AIM OF THE EXERCISE: The answer must consist of every line from the data that holds "normed".

● ● ● ●

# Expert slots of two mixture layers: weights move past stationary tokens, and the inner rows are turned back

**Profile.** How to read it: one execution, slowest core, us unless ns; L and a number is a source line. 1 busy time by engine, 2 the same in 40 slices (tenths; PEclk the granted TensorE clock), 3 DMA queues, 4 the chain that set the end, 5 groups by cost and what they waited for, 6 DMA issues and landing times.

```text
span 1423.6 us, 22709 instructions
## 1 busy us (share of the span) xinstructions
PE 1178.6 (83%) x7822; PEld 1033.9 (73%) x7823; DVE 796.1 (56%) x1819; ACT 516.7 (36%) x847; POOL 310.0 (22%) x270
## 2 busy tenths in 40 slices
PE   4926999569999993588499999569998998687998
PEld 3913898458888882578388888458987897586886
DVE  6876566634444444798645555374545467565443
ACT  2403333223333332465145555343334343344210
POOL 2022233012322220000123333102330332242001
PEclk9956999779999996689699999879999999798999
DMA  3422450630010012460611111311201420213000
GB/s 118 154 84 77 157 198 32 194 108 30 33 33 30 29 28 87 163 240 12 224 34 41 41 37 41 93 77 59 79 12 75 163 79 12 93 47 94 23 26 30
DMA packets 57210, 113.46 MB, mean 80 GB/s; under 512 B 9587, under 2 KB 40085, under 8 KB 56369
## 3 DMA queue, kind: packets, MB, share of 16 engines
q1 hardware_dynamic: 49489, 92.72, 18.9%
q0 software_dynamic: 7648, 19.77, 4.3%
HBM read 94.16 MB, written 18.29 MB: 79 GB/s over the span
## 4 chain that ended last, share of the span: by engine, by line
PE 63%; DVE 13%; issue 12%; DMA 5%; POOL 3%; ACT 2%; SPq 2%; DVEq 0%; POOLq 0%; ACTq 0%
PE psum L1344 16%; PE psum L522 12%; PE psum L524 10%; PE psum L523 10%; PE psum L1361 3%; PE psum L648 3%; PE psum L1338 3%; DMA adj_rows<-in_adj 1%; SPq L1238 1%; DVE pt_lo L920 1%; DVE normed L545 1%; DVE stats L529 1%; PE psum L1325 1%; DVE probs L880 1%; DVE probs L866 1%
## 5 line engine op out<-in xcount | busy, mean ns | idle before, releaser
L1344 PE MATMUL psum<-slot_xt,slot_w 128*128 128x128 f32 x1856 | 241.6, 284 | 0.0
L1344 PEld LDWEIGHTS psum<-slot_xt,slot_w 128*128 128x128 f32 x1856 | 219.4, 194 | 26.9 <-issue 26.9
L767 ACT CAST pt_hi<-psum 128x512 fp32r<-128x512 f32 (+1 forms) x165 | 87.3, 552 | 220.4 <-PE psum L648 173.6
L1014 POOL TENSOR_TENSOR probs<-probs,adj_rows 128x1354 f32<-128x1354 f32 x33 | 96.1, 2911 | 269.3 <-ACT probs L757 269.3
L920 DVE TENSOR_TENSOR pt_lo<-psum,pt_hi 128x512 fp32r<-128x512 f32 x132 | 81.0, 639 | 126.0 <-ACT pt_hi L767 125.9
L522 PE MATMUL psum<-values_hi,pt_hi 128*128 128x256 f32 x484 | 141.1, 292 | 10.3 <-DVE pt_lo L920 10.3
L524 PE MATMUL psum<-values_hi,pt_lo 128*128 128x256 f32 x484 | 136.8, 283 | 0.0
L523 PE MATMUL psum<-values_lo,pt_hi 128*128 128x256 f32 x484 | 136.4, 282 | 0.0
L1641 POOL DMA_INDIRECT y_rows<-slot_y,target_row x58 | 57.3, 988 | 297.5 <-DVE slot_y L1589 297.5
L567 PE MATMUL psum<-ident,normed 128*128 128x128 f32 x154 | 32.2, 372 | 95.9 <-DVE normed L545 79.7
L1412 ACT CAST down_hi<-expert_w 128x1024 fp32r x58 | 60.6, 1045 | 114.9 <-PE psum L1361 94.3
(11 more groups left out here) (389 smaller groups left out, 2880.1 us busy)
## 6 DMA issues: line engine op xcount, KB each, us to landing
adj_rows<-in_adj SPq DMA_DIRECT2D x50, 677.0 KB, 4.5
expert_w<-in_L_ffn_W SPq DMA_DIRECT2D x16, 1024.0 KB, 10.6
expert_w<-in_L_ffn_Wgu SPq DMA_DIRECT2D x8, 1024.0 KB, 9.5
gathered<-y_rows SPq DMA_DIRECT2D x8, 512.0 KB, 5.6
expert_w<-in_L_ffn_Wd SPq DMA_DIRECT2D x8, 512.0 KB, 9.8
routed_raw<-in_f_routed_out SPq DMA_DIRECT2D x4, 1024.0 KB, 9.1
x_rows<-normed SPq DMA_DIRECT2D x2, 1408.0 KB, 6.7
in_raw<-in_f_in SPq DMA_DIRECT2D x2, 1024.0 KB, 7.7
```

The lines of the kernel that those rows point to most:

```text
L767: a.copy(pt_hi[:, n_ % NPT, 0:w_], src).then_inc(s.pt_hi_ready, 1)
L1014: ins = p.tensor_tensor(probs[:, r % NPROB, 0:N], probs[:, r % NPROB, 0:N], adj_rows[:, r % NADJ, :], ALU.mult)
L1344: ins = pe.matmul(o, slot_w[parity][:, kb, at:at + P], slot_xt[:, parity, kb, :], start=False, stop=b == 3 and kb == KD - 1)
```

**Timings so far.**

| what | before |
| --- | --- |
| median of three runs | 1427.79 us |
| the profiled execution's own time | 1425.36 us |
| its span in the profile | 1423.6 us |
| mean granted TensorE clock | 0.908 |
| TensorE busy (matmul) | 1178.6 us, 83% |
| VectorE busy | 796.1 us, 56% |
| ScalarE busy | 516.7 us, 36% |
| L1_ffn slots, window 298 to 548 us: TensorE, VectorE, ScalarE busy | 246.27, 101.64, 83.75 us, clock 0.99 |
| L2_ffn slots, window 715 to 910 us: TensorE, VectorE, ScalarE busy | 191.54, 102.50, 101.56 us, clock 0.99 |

● ● ● ●

RESPONSE AREA:
PE psum L1344 16%; PE psum L522 12%; PE psum L524 10%; PE psum L523 10%; PE psum L1361 3%; PE psum L648 3%; PE psum L1338 3%; DMA adj_rows<-in_adj 1%; SPq L1238 1%; DVE pt_lo L920 1%; DVE normed L545 1%; DVE stats L529 1%; PE psum L1325 1%; DVE probs L880 1%; DVE probs L866 1%
L567 PE MATMUL psum<-ident,normed 128*128 128x128 f32 x154 | 32.2, 372 | 95.9 <-DVE normed L545 79.7
x_rows<-normed SPq DMA_DIRECT2D x2, 1408.0 KB, 6.7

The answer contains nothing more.